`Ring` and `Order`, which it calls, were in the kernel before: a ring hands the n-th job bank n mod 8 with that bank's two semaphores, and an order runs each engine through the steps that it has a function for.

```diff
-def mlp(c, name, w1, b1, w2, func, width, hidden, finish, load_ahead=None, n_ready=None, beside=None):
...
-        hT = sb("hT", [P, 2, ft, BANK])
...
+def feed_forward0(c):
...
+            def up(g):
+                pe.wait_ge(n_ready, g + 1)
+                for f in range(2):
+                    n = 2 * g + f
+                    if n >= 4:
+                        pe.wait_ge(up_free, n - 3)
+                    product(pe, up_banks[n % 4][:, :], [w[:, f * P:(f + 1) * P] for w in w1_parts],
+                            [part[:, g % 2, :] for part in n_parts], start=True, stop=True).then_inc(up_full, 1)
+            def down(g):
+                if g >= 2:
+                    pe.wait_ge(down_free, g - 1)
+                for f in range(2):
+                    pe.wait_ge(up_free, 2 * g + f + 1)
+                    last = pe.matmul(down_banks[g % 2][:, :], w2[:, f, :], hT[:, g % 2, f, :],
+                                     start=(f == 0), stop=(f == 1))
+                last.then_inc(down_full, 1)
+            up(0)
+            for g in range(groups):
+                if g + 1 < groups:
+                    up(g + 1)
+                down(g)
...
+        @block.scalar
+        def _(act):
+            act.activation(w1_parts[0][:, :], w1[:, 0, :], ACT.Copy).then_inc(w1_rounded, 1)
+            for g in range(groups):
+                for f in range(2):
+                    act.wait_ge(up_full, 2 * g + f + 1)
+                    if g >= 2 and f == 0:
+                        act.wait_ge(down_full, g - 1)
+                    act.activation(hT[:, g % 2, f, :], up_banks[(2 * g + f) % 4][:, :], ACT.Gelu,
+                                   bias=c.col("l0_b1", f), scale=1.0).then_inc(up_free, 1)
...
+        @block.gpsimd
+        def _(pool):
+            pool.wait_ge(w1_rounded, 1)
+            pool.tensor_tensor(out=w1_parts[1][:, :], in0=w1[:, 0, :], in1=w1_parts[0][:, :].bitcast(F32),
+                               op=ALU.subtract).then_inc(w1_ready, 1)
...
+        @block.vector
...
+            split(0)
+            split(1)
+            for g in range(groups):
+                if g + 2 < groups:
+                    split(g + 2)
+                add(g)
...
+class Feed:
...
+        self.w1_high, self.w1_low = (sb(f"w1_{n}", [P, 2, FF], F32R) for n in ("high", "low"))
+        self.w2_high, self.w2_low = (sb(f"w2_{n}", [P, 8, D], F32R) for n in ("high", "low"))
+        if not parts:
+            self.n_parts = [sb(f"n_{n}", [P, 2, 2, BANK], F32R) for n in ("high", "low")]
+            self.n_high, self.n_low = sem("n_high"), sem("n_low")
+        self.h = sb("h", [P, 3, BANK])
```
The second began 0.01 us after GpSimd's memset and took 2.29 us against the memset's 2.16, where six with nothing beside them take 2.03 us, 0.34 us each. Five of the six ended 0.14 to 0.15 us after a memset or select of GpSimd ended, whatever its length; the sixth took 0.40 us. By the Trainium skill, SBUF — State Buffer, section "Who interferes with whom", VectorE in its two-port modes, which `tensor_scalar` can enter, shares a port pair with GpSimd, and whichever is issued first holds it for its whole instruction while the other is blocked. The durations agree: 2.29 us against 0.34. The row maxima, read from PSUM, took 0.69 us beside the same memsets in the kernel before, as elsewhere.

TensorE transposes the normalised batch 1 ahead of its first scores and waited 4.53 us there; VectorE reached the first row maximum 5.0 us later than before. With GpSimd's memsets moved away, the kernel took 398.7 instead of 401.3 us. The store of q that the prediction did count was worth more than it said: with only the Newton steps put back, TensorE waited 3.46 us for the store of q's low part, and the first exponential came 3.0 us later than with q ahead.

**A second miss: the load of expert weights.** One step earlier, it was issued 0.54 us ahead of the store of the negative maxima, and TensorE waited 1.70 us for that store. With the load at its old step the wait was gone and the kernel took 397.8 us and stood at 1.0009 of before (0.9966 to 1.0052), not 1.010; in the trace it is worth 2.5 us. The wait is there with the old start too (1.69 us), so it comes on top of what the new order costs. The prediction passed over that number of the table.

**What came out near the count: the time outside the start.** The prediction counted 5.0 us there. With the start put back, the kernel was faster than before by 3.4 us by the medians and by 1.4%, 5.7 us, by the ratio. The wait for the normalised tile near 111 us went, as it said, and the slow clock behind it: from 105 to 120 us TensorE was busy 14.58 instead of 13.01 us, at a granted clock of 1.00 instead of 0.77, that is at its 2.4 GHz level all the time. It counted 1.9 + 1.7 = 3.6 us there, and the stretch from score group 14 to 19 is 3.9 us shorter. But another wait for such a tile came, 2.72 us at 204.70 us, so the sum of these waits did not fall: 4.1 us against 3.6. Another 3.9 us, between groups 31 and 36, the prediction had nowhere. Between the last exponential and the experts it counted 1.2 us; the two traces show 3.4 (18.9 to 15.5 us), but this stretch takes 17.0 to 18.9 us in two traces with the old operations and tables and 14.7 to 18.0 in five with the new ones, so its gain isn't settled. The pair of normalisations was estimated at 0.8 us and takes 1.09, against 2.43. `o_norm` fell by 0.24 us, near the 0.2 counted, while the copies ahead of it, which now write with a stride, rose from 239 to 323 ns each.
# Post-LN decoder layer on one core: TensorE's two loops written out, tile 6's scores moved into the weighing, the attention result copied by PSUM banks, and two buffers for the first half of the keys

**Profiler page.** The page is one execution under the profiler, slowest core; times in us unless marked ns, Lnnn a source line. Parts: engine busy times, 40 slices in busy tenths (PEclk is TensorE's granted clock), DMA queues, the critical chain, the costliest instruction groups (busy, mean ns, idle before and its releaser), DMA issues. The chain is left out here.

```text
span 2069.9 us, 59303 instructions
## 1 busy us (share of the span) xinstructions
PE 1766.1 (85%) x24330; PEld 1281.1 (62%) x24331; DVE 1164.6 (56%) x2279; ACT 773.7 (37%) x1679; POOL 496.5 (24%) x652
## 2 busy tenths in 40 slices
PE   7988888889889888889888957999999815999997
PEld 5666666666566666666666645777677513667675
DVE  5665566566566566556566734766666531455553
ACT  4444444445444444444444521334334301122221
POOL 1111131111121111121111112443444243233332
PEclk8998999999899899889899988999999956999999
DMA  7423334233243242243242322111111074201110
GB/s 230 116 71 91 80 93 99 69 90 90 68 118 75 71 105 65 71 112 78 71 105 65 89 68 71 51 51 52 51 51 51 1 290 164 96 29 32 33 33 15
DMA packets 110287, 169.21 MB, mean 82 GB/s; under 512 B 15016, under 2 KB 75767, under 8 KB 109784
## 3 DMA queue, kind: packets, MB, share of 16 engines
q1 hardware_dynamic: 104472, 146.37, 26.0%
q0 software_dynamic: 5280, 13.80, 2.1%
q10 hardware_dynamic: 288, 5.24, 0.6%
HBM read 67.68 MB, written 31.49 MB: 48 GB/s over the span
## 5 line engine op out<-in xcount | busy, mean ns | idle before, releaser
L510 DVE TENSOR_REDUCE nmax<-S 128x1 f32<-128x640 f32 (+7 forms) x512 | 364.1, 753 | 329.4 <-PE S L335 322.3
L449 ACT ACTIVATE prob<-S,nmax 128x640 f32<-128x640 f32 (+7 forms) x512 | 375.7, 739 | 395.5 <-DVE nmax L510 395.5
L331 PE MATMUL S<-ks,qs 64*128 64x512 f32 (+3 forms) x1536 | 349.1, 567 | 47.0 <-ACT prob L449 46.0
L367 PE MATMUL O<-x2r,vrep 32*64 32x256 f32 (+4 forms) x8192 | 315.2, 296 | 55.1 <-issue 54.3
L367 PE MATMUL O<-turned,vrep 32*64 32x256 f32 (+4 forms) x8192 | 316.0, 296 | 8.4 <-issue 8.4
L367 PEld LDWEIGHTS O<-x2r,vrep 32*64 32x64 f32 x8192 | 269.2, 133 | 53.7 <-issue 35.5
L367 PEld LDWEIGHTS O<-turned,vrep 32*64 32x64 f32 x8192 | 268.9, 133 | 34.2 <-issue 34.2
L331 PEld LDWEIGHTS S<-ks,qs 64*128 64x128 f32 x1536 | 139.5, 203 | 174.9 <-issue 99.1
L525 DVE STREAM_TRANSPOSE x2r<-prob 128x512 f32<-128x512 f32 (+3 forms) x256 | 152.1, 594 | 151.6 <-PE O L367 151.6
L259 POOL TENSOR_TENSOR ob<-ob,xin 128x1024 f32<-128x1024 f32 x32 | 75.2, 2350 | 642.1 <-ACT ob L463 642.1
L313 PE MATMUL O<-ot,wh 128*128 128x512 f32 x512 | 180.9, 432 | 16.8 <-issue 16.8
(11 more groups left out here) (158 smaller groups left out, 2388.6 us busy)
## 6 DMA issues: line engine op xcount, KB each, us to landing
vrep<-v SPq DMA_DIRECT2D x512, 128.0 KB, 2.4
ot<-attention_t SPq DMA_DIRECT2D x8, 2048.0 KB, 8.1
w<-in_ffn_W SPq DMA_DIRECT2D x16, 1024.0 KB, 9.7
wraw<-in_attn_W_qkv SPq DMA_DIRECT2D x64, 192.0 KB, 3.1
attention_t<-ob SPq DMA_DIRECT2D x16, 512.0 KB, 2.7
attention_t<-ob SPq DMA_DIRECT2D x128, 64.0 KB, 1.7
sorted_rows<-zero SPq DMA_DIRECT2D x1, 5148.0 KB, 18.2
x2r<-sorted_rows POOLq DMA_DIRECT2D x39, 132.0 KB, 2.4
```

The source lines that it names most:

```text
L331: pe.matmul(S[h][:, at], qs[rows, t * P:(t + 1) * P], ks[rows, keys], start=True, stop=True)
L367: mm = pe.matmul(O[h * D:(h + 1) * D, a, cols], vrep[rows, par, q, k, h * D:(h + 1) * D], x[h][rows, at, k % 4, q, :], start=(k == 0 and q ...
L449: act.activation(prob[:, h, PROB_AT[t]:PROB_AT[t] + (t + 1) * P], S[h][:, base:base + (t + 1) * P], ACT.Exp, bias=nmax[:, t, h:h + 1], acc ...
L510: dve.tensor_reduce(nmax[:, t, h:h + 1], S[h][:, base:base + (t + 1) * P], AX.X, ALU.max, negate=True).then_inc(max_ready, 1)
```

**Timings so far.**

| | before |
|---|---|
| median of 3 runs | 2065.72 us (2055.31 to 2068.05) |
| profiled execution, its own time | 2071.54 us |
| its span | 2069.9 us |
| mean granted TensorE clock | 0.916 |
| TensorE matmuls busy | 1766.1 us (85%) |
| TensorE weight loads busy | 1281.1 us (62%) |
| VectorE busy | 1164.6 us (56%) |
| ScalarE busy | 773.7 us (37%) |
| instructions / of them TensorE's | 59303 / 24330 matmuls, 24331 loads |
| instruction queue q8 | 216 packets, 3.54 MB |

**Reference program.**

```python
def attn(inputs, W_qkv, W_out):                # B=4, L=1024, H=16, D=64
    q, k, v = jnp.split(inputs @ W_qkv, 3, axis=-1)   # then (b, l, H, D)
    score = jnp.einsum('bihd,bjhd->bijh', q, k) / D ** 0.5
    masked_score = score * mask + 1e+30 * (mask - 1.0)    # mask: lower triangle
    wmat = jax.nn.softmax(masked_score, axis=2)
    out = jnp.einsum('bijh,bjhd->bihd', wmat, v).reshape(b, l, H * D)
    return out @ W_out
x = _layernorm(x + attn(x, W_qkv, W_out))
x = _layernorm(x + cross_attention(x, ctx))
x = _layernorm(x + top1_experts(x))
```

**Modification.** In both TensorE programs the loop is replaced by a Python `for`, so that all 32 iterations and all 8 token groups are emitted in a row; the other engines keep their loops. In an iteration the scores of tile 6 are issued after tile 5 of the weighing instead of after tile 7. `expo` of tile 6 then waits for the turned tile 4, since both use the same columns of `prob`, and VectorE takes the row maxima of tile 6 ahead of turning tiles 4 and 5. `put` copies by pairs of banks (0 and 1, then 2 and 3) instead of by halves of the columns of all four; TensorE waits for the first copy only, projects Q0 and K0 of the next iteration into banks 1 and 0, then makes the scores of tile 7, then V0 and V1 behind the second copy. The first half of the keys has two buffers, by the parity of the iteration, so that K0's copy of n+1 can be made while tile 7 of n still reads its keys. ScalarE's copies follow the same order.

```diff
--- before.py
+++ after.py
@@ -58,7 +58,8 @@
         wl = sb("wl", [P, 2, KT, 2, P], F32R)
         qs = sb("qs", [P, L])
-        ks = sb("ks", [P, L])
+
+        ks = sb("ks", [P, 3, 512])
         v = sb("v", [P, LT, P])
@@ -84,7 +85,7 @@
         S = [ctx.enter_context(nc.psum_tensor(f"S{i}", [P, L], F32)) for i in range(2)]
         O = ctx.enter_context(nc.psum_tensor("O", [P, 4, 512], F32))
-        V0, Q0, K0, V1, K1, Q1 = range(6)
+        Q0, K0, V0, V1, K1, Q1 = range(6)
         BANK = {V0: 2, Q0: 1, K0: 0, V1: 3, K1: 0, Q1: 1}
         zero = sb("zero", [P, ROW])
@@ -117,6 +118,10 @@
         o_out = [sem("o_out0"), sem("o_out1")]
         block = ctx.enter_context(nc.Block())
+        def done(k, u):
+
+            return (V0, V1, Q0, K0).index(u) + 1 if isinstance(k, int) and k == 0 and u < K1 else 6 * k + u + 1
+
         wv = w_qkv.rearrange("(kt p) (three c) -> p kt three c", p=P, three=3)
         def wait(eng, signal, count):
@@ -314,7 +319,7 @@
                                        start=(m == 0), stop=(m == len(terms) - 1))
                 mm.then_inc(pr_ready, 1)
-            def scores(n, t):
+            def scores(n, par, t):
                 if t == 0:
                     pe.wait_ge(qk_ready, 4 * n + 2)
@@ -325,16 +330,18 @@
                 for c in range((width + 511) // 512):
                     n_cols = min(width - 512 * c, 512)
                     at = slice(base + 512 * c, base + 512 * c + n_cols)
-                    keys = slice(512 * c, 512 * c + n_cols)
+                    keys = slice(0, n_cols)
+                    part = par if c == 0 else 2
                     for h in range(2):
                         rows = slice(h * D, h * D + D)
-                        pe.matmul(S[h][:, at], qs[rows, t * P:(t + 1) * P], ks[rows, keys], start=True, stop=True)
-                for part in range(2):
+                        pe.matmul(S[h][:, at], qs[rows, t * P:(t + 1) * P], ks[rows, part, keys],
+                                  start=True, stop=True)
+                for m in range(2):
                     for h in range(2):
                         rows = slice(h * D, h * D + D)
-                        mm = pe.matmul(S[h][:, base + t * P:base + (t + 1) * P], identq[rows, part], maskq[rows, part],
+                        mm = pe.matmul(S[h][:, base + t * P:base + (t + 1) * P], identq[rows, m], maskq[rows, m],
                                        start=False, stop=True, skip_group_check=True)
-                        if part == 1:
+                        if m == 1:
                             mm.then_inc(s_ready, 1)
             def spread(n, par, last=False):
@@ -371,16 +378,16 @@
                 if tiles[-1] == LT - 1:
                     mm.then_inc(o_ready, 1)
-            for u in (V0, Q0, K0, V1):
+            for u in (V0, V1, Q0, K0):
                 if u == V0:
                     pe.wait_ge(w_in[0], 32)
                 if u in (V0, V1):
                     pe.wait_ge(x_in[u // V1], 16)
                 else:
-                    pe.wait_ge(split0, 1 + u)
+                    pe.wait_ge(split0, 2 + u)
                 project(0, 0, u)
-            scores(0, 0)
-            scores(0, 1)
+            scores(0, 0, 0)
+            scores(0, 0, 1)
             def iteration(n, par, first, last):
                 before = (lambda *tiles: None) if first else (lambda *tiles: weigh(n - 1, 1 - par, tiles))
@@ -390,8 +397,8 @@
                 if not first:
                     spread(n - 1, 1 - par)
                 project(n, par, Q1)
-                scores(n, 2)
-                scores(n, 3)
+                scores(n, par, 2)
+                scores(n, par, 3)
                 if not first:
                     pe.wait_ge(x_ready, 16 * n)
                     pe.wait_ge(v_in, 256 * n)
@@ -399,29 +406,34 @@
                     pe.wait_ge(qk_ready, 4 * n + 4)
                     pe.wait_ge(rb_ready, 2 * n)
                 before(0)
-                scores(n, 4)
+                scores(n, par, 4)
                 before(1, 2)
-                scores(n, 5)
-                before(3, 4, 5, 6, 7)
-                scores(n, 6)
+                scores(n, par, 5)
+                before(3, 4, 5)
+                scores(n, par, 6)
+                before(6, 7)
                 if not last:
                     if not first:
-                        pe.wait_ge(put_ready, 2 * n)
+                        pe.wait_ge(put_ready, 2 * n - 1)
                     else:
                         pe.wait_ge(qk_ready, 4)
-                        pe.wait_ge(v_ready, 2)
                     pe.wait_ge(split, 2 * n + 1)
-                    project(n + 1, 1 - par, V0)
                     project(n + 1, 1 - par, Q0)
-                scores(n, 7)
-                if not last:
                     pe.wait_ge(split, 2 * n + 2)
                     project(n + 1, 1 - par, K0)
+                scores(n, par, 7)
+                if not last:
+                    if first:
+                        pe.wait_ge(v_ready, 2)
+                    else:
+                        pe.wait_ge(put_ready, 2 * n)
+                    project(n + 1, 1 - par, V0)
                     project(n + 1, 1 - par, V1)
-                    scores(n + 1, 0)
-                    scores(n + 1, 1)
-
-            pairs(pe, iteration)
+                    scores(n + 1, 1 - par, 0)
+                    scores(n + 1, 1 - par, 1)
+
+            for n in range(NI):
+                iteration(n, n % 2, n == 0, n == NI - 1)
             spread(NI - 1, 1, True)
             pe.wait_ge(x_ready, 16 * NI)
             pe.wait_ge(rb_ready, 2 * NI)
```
________
REQUIREMENT: In the material above, each line with the word "source" should be copied.

REPLY TO THE EXERCISE:
**Profiler page.** The page is one execution under the profiler, slowest core; times in us unless marked ns, Lnnn a source line. Parts: engine busy times, 40 slices in busy tenths (PEclk is TensorE's granted clock), DMA queues, the critical chain, the costliest instruction groups (busy, mean ns, idle before and its releaser), DMA issues. The chain is left out here.
The source lines that it names most:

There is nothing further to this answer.